In eukaryotic cells, cell division is primarily controlled in G1 phase of the cell cycle at a regulatory nexus called the
restriction point or Start. The importance of understanding Start and other cell cycle transitions is underscored
by the observation that perturbations of cell cycle regulators appear to be a universal feature of cancer cells. To get an
overall picture of cell-cycle-dependent transcription we are screening for regulators of every class of cell-cycle-
dependent transcript using Reporter-SGA (R-SGA) and identifying the mechanisms of action through directed experiments
that monitor transcript levels at different stages of the cell cycle.

Reporter-SGA (Henny Goettert, Yvonne Tsao)

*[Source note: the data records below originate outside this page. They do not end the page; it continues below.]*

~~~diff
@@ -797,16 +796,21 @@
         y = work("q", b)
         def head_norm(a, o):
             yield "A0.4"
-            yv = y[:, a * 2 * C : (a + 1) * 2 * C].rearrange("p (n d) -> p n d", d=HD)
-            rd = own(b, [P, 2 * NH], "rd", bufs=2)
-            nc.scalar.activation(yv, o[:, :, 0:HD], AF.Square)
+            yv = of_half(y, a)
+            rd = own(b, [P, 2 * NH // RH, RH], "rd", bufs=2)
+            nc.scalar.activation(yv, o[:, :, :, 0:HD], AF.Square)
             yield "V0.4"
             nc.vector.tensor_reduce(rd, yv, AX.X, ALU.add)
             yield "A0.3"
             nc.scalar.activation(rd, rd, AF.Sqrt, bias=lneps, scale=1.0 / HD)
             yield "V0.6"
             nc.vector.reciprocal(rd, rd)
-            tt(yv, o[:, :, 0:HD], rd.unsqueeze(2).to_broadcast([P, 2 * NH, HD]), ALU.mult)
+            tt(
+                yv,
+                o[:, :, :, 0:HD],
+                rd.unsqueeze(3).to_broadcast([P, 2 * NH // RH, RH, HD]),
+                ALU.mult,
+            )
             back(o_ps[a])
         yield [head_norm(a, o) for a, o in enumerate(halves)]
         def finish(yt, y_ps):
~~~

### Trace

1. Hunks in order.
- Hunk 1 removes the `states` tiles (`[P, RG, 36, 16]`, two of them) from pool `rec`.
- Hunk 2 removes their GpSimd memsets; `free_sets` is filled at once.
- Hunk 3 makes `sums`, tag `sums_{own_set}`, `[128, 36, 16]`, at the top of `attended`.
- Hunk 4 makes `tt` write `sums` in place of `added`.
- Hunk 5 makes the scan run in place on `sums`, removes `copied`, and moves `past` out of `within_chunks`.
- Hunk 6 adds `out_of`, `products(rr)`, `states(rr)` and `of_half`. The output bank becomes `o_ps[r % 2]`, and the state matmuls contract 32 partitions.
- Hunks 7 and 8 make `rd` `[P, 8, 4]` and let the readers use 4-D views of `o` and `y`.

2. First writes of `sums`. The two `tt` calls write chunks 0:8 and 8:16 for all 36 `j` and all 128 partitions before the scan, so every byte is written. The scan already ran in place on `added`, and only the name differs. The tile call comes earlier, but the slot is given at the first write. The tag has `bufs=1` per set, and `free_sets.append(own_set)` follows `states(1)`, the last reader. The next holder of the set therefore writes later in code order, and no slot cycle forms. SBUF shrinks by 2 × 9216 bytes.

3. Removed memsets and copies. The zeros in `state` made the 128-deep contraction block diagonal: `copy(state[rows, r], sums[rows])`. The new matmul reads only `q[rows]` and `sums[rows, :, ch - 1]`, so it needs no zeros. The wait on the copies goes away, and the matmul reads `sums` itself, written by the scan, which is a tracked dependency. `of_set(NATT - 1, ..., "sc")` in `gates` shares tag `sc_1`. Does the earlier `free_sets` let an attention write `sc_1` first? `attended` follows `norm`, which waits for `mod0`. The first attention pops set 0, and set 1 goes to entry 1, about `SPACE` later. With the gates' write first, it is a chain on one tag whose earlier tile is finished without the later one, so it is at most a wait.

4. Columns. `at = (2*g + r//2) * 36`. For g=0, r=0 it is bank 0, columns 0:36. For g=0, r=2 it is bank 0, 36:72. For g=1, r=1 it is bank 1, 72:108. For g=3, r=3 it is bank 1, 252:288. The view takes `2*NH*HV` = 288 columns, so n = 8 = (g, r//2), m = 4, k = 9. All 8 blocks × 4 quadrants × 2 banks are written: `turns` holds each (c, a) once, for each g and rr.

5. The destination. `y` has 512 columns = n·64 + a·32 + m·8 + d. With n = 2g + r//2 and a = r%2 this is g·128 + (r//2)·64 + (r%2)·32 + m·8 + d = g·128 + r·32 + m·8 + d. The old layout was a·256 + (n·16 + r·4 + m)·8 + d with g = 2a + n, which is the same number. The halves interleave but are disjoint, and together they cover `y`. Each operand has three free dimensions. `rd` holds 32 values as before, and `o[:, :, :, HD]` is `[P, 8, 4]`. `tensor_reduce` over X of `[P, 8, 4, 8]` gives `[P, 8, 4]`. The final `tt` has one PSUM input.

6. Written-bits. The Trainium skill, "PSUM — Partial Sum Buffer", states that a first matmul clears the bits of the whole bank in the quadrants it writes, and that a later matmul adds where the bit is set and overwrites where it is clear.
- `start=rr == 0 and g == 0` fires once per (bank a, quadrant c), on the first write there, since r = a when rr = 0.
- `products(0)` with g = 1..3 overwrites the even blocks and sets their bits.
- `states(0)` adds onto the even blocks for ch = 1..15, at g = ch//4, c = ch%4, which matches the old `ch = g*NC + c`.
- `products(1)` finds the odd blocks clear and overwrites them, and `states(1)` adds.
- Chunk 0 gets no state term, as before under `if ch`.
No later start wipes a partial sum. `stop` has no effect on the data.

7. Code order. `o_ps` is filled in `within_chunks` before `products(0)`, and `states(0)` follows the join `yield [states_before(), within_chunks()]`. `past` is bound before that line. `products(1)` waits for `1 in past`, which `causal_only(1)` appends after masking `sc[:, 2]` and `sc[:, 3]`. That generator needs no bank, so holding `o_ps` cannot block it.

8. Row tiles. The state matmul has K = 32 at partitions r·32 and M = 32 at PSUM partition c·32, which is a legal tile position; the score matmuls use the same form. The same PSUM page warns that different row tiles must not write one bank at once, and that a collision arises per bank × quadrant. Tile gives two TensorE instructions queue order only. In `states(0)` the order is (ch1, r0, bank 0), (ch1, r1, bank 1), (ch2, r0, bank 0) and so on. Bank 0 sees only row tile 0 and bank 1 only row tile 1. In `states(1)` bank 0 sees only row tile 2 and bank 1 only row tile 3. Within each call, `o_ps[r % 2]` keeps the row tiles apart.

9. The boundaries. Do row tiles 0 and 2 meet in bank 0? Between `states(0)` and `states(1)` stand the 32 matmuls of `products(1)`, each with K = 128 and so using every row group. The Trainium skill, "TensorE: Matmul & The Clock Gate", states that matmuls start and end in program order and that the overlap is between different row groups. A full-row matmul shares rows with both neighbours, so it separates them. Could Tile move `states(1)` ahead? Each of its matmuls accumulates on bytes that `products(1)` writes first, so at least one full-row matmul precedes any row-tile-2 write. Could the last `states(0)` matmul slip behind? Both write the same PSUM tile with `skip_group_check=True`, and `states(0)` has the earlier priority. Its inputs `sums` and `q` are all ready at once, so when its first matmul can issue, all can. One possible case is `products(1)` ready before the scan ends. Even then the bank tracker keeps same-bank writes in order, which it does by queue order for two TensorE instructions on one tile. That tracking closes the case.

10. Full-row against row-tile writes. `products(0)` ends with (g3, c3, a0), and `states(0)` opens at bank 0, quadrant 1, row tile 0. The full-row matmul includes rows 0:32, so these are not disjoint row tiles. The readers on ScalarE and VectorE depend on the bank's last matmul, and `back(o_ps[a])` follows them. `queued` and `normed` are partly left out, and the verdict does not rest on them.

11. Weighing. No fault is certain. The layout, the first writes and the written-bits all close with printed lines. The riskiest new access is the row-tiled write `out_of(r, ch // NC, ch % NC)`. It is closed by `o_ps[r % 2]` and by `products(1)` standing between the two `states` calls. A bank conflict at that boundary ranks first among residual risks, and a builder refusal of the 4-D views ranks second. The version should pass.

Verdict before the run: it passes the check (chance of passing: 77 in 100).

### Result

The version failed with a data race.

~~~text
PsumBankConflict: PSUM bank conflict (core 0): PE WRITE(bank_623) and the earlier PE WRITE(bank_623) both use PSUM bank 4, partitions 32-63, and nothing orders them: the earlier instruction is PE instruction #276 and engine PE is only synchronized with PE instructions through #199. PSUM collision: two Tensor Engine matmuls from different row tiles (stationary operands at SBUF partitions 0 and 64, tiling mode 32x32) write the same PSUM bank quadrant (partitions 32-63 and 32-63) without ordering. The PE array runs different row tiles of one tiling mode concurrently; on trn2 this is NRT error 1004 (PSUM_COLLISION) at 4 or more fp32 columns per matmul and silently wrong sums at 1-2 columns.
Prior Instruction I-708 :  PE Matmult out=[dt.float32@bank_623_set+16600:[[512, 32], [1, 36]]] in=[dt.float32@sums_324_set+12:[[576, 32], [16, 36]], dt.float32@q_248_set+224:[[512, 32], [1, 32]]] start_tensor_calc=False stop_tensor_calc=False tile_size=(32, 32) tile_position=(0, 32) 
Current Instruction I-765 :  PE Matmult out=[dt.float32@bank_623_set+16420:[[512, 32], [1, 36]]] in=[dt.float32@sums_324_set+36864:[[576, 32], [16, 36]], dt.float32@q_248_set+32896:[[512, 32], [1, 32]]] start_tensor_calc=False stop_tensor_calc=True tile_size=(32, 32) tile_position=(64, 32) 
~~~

Our lab has developed a fluorescent reporter system called Reporter Synthetic Genetic Array (R-SGA) that exploits the tools available in budding yeast to assess consequences of genetic perturbations (e.g. gene deletion) on gene expression. In R-SGA, both a control promoter fused to RFP and a test promoter of interest fused to GFP, are introduced into an array of haploid deletion mutants producing an output array where both reporter genes are combined with each deletion mutant. The resulting panel of yeast deletion mutants is then assayed for enhanced or diminished promoter-GFP expression by scanning both fluorescence intensities directly from colonies arrayed from agar plates using a scanning fluoroimager. So far, our R-SGA project has focused largely on applications of the deletion mutant collection, but we are now extending this approach to overexpression collections.

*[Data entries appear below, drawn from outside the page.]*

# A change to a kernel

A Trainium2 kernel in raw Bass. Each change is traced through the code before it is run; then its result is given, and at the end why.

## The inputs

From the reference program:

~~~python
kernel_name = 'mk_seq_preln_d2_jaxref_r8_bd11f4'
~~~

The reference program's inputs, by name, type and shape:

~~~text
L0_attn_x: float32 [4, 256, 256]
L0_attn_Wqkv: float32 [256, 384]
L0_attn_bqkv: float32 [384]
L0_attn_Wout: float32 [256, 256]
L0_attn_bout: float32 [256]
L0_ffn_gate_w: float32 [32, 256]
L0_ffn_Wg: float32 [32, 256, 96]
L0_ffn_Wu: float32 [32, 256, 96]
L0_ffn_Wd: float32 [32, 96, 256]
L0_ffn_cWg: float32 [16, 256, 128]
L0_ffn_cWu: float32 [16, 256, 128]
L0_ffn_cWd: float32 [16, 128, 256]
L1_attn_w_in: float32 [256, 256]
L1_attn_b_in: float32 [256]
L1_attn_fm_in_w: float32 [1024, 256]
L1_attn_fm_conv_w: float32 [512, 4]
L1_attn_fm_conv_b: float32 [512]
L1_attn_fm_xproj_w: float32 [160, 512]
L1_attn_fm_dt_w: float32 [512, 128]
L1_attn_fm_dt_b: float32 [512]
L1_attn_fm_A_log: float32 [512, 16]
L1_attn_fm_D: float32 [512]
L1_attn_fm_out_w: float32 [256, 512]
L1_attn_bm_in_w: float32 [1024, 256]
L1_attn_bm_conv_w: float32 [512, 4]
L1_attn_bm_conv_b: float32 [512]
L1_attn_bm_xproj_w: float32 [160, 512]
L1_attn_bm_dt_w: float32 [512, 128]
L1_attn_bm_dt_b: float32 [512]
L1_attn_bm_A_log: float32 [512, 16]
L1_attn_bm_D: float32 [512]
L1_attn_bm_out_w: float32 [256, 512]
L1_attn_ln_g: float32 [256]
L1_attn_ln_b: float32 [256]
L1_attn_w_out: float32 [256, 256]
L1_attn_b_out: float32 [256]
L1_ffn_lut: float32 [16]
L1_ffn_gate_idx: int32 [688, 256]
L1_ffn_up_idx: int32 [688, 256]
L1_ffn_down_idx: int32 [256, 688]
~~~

Mechanisms of cell-cycle transcription (Nazareth Bastajian, Christoph Kurat)
We are exploring novel transcriptional regulators identified from our R-SGA screens that regulate histone promoters during S-phase. In addition, we are interested in mechanisms of cell cycle regulation by two transcription factors, SBF and MBF, which coordinately control expression of a massive group of genes at Start. Studies in both yeast and mammalian cells have clearly shown that the periodic activation of transcription is a cornerstone of cell cycle regulation. We have shown that a novel transcriptional repressor, Whi5, controls transcription at Start, by recruiting lysine deacetylases to repress transcription.